Tarian Api
Karya: Ribut Achwandi
Orang-orang memanggilku Jagur. Entah, aku tidak pernah tahu dari mana nama itu aku dapatkan. Semua berjalan secara otomatis. Tanpa rencana. Atau mungkin ini adalah rencana Tuhan? Seperti biasa, aku akan mendengar nama itu berkali-kali disebut, ketika aku menari di depan mereka, penggemarku. Ya, pekerjaanku memang sebagai penari. Tepatnya, penari akrobat. Penari di atas panggung pertunjukan sirkus. Itu aku jalani sudah lima tahun ini.
Iringan musik mulai diperdengarkan. Tepukan tangan mulai membahana. Tirai merah perlahan mulai tersingkap. Sorot lampu yang megah menyilaukan. Saatnya aku keluar. Tepukan makin bergemuruh.
“Lihat! Itu dia!” seru salah seorang dari mereka yang kemudian disusul sorak sorai.
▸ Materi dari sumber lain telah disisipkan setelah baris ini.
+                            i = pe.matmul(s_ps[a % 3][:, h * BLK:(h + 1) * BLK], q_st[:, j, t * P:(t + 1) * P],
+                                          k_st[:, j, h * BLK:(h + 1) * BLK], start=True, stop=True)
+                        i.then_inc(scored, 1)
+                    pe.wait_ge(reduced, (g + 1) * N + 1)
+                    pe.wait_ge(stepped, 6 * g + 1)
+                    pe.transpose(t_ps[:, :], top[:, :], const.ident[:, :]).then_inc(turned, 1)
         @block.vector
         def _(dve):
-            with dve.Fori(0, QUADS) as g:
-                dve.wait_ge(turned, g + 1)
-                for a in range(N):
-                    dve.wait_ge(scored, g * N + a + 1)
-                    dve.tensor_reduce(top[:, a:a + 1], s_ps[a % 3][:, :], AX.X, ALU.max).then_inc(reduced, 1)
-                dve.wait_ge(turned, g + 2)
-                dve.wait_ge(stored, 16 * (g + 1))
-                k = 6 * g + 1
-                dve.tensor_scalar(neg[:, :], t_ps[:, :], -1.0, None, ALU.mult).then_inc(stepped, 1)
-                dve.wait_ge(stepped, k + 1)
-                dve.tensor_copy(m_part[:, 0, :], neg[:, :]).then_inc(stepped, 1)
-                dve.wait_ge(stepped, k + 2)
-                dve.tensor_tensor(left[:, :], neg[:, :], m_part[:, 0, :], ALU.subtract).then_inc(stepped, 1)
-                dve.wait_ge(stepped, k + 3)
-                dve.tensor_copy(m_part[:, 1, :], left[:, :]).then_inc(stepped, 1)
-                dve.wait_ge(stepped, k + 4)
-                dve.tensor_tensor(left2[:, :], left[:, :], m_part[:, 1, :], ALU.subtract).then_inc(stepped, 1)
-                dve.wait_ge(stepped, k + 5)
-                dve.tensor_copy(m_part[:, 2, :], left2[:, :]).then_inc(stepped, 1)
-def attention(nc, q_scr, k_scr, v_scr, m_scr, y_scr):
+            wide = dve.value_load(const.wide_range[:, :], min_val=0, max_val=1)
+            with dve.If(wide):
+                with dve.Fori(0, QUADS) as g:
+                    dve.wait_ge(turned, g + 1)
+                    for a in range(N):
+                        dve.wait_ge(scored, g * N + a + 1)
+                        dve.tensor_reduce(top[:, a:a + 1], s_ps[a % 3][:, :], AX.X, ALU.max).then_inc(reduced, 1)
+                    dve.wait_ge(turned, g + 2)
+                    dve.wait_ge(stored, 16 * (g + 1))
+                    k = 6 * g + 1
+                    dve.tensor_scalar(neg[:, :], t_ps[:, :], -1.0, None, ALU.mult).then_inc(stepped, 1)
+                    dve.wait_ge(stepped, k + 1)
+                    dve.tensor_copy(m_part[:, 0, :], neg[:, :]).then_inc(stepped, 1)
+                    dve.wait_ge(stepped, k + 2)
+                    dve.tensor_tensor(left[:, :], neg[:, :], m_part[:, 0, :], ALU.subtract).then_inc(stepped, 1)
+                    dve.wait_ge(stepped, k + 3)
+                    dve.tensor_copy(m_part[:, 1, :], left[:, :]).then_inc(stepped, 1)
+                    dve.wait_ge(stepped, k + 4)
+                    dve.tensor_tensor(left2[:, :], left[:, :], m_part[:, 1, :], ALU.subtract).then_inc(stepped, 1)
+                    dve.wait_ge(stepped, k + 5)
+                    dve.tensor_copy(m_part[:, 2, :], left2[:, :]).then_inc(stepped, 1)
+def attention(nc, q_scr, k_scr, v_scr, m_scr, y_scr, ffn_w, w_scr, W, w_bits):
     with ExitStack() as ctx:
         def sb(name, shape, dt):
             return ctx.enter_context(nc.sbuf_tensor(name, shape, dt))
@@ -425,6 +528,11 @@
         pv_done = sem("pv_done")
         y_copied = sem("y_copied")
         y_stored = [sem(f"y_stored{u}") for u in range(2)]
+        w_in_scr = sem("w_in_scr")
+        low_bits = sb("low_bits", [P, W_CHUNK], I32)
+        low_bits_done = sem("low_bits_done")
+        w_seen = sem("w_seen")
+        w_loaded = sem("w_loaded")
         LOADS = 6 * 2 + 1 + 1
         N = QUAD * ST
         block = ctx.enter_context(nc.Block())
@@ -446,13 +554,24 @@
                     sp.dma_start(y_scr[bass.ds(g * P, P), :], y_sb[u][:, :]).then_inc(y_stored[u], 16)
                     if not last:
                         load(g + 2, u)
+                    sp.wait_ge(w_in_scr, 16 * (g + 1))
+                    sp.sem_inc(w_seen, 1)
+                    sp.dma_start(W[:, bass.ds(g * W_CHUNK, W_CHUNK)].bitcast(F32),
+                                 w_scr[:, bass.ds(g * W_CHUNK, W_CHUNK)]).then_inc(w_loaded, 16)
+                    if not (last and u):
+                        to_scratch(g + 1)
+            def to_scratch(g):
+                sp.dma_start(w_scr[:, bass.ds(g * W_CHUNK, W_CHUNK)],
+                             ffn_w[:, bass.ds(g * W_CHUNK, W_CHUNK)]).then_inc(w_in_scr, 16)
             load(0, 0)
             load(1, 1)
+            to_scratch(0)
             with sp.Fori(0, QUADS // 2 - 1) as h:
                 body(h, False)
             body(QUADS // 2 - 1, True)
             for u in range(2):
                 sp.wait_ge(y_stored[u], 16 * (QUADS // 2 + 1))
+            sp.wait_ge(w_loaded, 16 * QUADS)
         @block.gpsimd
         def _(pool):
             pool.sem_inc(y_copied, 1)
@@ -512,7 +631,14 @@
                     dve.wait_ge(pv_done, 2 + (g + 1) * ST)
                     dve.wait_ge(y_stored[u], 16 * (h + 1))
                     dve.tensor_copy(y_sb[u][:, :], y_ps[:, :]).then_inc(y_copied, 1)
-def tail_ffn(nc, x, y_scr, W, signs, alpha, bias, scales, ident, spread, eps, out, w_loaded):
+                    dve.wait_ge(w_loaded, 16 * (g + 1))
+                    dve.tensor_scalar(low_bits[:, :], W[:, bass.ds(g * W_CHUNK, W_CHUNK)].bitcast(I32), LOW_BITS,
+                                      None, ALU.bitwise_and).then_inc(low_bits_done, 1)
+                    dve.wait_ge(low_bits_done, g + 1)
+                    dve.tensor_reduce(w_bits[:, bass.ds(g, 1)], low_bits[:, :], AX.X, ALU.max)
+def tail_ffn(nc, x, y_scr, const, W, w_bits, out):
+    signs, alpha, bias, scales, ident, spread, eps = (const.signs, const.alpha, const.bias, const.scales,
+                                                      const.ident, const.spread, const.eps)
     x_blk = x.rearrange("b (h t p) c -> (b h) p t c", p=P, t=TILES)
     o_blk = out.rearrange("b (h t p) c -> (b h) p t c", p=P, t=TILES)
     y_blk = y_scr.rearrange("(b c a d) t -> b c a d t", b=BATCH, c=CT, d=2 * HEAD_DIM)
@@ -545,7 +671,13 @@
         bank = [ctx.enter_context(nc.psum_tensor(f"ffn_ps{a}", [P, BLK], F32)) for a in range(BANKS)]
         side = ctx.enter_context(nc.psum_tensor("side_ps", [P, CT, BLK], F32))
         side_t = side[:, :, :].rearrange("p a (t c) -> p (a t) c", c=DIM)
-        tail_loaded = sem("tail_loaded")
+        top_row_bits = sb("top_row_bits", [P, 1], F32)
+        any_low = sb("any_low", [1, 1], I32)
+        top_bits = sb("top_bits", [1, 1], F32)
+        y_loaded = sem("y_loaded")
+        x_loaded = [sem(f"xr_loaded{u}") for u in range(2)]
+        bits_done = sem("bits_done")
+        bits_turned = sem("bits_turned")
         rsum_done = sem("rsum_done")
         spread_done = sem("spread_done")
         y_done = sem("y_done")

“Jagur! Jagur! Jagur! Jagur!”
Semakin sorakan itu terdengar, aku seperti mendapatkan suntikan semangat. Aku tambah bersemangat. Seperti kesetanan. Berjempalitan. Berlarian ke sana kemari. ‘Ya, mereka pasti sedang menunggu aksi spektakulerku. Aksi puncakku,’ pikirku.
Tapi, aku tak ingin buru-buru menyudahi. Membiarkan mereka ikut bersemangat dalam penantian. Akulah penentu kapan akan dipuncaki. Sorakan itu kian membahana. Kian keras, diselingi tepukan tangan. Terdengar seperti gemuruh angin yang membadai, hingga tak lagi jelas namaku disebut. Samar-samar. Itulah saat yang aku nanti. Aku seperti dalam ekstase. Begitu menyenangkan!
“Ayo Jagur! Mana aksi spektakulermu?!” seru salah seorang dari mereka.
Aku tak lekas terpancing dengan seruan itu. Aku sengaja pancing perasaan mereka agar benar-benar puas menyaksikan aksiku.
“Jagur! Jagur! Jagur! Jagur!”
Itulah sinyal buatku. Tanda bahwa kesabaran mereka nyaris pudar. Segera aku pasang kuda-kuda. Memastikan semua tepat dalam hitunganku. Pelan mulai kukayuh pedal sepeda roda satu itu, berjalan di atas tali dengan nyala api. Di seberang aku juga harus siap-siap meloncati lima cincin api. Ditata berbaris. Begitulah kebiasaanku. Sudah sangat aku hafal. Setelah itu, aku harus bergegas meraih ayunan yang terus bergerak maju mundur. Diakhiri aksi terjun menuju matras. Aku harus terjun dengan sangat akurat.
Pelan aku mulai kayuh pedal sepeda beroda satu itu. Jilatan lidah api tak lagi terasa panas. Aku sudah biasa. Aku begitu bersemangat. Sepedaku aku gerakkan maju dengan lima putaran kayuhan pedal, lalu sedikit untuk membuat ketegangan aku mundurkan tiga putaran. Inilah drama dalam sirkus.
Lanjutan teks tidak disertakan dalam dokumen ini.